* Exercise objective: What is the number of lines in the records that contain "Constants"? Give only that number.

* Records shown:
########################################

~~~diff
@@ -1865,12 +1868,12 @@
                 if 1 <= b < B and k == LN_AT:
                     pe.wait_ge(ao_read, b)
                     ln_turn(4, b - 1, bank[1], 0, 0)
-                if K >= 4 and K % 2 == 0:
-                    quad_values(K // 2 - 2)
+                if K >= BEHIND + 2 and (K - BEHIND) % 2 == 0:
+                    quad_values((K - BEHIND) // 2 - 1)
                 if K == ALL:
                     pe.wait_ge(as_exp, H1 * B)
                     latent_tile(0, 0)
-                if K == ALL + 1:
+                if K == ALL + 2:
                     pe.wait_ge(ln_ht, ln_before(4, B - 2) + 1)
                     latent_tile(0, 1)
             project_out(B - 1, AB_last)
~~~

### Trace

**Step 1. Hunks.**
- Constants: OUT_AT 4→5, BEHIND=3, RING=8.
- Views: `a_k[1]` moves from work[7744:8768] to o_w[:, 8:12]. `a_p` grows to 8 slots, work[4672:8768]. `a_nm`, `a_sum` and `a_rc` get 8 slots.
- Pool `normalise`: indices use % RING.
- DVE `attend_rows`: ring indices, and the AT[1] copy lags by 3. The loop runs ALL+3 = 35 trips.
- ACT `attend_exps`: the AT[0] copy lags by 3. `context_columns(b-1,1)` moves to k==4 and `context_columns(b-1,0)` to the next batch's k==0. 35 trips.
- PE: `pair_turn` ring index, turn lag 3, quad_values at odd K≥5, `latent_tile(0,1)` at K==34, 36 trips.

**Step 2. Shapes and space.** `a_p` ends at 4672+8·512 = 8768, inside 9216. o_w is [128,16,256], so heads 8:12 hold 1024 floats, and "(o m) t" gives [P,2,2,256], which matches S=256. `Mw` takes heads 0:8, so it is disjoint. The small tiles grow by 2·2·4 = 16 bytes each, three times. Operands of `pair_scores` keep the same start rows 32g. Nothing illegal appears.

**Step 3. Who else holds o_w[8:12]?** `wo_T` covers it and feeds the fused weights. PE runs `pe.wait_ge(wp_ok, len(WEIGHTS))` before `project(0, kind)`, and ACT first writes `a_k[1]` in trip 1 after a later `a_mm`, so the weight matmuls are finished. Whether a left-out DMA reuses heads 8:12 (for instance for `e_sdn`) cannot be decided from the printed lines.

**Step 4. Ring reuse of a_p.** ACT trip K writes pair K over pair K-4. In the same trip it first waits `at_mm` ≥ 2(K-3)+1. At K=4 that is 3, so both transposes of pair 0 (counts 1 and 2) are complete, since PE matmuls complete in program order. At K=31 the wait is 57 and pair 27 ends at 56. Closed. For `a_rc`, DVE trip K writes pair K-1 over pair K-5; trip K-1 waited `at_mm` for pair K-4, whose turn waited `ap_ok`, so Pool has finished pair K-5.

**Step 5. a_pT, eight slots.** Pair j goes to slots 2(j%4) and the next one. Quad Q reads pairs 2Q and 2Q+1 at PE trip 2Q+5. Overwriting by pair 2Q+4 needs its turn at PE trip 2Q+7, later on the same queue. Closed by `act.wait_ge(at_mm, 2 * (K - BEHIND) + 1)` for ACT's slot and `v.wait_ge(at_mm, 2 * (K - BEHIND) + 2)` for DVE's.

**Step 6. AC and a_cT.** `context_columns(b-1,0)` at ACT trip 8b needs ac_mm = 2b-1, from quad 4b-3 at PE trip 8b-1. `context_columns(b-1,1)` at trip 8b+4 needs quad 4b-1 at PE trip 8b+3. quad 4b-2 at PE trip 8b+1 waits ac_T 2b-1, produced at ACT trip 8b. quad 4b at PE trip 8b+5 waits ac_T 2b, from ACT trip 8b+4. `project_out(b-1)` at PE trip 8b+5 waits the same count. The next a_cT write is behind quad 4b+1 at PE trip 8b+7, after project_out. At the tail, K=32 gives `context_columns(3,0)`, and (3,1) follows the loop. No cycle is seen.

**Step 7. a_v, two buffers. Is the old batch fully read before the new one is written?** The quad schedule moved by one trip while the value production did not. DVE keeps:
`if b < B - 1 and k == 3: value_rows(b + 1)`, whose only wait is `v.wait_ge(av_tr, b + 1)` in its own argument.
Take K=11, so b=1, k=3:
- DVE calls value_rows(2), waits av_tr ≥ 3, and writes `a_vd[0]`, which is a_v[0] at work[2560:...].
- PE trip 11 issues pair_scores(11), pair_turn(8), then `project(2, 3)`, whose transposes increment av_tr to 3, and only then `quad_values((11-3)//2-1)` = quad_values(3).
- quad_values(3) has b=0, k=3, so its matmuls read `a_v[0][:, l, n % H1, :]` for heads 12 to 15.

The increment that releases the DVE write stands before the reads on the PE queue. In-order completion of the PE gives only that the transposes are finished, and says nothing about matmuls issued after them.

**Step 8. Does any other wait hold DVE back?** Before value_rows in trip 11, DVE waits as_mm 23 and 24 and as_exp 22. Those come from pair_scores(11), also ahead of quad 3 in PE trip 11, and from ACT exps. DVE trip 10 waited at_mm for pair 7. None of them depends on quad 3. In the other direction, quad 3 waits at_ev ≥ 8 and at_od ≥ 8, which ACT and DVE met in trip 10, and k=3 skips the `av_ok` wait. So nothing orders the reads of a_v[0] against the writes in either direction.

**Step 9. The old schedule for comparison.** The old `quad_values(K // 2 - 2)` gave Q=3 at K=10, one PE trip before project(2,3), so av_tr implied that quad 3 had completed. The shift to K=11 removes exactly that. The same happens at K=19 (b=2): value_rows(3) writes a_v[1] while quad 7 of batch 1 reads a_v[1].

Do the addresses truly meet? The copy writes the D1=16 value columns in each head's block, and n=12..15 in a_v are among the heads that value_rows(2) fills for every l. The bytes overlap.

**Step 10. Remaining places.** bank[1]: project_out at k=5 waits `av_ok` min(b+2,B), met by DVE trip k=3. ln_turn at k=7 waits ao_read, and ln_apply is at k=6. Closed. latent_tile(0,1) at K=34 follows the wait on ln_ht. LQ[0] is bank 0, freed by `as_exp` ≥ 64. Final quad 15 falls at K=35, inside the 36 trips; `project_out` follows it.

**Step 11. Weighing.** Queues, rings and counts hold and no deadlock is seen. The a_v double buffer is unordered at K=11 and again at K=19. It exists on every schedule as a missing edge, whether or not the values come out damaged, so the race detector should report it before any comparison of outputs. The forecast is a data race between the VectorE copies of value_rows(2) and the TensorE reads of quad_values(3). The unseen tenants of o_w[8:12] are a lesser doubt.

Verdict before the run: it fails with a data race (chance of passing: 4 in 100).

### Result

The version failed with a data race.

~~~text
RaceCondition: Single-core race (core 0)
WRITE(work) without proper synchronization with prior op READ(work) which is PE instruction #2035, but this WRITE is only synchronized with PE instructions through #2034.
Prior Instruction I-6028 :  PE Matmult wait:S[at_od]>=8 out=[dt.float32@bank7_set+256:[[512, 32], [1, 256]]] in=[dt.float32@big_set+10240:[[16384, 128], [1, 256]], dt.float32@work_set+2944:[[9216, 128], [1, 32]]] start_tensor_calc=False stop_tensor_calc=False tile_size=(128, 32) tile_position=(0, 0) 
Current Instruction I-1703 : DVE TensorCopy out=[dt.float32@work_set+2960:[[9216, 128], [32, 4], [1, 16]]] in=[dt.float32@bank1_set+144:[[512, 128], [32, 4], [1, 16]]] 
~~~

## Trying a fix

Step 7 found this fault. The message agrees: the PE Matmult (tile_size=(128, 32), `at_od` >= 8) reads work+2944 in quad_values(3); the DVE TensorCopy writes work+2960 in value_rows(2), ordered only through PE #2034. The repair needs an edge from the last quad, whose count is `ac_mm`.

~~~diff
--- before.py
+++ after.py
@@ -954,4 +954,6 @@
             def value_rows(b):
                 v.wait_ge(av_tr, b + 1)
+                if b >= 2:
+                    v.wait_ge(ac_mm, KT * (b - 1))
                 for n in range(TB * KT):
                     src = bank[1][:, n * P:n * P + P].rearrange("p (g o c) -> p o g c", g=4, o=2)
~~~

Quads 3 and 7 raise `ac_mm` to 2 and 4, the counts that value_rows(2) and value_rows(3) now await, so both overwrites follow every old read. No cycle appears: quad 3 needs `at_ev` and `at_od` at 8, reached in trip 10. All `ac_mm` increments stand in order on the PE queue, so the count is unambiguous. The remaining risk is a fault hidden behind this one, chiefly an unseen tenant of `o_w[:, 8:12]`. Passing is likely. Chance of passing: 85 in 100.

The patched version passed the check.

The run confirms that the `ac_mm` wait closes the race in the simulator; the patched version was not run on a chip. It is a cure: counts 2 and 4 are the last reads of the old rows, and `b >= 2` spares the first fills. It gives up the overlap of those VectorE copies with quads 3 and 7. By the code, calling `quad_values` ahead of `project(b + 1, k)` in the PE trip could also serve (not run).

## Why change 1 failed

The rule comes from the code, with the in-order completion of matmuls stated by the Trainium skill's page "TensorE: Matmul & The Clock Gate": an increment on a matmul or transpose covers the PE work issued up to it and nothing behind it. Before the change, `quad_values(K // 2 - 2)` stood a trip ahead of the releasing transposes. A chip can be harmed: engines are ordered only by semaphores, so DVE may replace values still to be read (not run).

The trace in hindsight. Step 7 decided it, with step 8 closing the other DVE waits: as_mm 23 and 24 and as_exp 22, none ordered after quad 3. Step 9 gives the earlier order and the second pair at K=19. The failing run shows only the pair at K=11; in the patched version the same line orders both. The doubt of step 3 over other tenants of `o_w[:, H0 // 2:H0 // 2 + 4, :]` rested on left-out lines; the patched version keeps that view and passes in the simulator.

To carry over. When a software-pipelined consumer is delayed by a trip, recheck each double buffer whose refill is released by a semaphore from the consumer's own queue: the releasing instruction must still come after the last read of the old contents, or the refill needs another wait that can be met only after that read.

########################################

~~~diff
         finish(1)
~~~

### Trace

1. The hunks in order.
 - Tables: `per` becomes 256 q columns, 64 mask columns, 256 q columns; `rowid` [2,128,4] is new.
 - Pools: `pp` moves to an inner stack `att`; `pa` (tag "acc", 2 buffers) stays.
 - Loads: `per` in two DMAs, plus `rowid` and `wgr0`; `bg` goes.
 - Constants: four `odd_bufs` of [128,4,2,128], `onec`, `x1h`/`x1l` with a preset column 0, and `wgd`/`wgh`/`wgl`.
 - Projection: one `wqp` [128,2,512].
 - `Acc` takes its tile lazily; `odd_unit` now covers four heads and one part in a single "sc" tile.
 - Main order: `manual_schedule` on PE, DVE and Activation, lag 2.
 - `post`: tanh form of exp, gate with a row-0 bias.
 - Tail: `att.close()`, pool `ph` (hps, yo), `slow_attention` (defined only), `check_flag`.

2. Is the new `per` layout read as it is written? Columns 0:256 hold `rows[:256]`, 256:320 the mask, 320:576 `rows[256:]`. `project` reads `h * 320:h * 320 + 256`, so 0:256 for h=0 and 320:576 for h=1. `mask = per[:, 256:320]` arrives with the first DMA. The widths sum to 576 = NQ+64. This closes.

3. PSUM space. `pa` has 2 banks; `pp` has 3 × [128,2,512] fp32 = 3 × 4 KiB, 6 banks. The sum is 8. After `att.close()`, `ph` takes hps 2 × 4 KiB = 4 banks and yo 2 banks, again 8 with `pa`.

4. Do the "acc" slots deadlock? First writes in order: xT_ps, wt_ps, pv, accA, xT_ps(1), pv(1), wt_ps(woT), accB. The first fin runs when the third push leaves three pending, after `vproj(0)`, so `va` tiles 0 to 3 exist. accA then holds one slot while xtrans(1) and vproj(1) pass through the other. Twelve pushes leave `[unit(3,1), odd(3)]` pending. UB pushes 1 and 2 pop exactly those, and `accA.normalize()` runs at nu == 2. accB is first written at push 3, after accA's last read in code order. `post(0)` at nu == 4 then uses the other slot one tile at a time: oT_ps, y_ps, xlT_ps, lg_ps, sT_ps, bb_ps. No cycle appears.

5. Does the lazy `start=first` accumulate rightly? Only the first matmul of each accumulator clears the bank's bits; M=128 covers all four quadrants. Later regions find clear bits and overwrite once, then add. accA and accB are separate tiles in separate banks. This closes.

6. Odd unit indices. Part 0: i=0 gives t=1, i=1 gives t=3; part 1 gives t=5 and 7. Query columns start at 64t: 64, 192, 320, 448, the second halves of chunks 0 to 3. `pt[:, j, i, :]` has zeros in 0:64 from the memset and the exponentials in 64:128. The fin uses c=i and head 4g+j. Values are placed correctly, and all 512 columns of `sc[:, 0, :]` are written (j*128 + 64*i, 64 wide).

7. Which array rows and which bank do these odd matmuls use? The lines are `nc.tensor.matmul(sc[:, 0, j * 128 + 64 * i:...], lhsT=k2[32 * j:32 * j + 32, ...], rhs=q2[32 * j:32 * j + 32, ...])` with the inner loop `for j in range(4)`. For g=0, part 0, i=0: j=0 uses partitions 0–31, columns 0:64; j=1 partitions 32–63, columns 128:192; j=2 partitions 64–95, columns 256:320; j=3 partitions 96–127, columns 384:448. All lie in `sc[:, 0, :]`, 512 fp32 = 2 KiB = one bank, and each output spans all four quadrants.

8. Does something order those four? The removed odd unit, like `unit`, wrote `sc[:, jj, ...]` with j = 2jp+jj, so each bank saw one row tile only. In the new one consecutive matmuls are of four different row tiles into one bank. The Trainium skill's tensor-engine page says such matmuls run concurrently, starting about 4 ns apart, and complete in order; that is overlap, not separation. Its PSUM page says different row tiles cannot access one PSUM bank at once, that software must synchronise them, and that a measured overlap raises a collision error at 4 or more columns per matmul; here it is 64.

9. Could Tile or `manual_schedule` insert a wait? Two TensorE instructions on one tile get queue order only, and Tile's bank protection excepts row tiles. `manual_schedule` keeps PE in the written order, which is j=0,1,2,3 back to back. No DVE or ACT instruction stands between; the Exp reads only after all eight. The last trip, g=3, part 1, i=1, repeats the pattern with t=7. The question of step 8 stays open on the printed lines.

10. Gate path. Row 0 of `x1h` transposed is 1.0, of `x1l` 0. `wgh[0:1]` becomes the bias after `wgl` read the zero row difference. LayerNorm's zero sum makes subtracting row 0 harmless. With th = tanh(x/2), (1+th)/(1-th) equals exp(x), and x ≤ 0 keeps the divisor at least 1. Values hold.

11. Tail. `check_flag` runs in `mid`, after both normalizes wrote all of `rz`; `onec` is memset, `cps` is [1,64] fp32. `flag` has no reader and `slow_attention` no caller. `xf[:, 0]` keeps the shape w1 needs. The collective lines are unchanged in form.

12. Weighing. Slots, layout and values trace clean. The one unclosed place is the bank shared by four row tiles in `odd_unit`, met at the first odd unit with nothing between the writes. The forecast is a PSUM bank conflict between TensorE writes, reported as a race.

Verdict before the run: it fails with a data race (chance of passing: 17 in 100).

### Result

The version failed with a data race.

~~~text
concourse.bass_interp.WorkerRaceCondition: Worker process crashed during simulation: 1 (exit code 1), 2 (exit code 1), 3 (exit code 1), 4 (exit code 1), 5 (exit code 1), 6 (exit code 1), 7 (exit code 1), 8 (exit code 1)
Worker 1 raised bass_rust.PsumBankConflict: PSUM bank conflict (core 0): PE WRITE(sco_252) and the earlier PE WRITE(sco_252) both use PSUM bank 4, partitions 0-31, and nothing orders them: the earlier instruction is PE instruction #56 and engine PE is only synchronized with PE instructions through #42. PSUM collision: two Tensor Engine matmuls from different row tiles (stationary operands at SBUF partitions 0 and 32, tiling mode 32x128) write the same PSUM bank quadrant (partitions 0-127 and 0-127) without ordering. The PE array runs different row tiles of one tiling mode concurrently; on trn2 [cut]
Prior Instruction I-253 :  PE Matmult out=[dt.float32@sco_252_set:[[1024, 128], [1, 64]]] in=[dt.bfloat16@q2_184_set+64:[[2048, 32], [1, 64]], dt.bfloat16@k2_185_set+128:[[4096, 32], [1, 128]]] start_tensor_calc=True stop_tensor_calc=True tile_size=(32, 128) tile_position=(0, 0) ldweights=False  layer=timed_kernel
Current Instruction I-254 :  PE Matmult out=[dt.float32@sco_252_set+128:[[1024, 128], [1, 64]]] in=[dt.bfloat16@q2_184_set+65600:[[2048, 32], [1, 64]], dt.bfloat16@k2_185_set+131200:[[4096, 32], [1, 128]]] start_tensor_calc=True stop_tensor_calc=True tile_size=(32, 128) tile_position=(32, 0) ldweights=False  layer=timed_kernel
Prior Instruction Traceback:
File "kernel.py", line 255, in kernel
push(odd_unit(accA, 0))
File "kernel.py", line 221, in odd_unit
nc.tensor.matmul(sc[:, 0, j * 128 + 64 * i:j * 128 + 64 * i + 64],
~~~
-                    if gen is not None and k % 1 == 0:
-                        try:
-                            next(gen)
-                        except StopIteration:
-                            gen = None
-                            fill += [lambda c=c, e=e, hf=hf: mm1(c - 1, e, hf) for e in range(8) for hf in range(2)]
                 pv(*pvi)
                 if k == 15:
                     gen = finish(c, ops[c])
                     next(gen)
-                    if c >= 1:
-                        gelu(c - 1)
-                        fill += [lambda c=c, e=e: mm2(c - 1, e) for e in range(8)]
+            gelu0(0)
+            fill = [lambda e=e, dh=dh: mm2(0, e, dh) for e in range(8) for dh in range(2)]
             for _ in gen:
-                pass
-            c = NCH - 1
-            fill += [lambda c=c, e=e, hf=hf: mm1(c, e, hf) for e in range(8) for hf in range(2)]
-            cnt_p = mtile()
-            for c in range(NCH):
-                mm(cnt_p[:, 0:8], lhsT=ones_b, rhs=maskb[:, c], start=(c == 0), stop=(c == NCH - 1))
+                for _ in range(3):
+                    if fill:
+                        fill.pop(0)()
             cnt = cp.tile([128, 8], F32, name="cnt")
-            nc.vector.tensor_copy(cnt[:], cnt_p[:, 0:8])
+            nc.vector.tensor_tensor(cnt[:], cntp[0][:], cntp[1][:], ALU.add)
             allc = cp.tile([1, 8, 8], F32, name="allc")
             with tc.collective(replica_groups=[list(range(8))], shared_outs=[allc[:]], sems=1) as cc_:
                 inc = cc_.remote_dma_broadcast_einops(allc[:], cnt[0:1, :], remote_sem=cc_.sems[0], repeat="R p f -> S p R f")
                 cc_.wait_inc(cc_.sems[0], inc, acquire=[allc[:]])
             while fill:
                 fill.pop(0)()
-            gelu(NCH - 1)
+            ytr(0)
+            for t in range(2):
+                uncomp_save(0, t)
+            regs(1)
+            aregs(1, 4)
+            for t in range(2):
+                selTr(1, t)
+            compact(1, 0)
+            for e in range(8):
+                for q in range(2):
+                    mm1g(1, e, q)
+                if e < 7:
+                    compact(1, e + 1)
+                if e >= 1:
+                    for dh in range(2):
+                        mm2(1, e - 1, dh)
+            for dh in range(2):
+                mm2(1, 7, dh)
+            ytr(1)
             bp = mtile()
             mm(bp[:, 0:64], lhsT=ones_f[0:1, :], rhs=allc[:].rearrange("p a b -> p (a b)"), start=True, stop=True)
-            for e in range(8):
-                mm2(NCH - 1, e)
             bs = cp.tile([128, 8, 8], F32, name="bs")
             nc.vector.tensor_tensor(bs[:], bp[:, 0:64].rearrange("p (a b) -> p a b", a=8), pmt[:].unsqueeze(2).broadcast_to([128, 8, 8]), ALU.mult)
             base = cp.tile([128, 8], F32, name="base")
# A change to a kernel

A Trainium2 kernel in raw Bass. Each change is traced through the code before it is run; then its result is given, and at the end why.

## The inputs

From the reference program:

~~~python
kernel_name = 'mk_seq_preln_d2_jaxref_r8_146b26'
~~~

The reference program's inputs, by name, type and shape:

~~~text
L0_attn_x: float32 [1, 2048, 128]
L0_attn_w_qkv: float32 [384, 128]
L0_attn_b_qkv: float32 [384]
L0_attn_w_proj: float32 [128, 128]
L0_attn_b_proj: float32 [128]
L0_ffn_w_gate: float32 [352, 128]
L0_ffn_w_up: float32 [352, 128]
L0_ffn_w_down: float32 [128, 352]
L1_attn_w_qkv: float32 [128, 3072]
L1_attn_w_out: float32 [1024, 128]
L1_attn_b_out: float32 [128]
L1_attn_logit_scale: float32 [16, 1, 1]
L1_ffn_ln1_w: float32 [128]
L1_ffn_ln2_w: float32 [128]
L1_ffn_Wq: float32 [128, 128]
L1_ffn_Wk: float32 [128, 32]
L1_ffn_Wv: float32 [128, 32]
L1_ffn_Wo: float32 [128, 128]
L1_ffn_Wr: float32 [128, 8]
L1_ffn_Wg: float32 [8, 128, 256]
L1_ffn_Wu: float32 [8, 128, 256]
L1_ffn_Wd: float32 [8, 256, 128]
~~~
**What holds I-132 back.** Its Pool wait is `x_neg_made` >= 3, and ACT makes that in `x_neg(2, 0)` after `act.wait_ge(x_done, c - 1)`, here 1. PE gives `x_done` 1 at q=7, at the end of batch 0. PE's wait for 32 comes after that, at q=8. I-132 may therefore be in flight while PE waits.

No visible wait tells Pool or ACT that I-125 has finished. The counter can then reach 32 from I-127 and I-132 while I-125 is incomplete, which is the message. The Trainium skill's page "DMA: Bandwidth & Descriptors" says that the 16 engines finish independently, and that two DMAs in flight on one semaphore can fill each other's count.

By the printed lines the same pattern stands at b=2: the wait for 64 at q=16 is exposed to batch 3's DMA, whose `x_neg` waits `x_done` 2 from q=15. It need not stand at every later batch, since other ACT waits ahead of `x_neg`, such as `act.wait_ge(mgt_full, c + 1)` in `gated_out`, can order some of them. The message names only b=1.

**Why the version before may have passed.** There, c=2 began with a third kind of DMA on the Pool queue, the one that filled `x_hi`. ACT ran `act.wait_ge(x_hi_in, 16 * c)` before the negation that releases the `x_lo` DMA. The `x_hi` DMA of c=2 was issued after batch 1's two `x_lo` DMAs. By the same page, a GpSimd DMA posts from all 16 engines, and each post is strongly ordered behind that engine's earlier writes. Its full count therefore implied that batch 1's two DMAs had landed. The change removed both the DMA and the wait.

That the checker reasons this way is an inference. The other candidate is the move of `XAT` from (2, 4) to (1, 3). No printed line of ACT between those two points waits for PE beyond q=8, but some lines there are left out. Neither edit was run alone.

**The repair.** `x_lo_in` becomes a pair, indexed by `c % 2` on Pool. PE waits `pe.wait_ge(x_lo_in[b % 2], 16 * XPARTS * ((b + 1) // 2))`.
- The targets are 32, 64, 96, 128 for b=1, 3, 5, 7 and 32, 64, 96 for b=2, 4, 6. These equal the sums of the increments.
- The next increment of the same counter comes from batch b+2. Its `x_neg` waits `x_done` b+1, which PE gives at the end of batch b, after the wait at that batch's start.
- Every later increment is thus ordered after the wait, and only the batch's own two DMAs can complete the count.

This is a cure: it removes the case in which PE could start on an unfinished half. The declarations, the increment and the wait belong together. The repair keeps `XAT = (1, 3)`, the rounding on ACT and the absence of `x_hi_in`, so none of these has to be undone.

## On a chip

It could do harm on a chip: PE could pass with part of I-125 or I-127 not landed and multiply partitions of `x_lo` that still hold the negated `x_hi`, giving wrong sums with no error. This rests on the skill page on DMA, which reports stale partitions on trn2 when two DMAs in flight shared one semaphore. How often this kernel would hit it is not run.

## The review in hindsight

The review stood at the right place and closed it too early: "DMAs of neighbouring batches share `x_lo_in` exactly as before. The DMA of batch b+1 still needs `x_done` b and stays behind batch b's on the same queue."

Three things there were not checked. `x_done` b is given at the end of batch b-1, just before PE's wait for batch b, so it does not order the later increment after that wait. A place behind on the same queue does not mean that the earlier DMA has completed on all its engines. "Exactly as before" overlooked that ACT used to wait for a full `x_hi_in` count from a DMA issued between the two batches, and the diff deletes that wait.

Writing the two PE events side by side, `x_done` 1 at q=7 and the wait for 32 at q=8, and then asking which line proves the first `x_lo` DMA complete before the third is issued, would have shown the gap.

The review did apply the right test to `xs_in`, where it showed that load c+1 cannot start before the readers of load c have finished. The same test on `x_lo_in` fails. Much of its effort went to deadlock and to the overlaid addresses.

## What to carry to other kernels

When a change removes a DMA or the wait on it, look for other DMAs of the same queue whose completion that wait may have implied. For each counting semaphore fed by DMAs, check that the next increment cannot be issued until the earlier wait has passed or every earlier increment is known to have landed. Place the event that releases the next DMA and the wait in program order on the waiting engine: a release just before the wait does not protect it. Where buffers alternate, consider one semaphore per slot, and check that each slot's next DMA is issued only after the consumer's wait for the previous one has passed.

########################################

* Response to this exercise: 2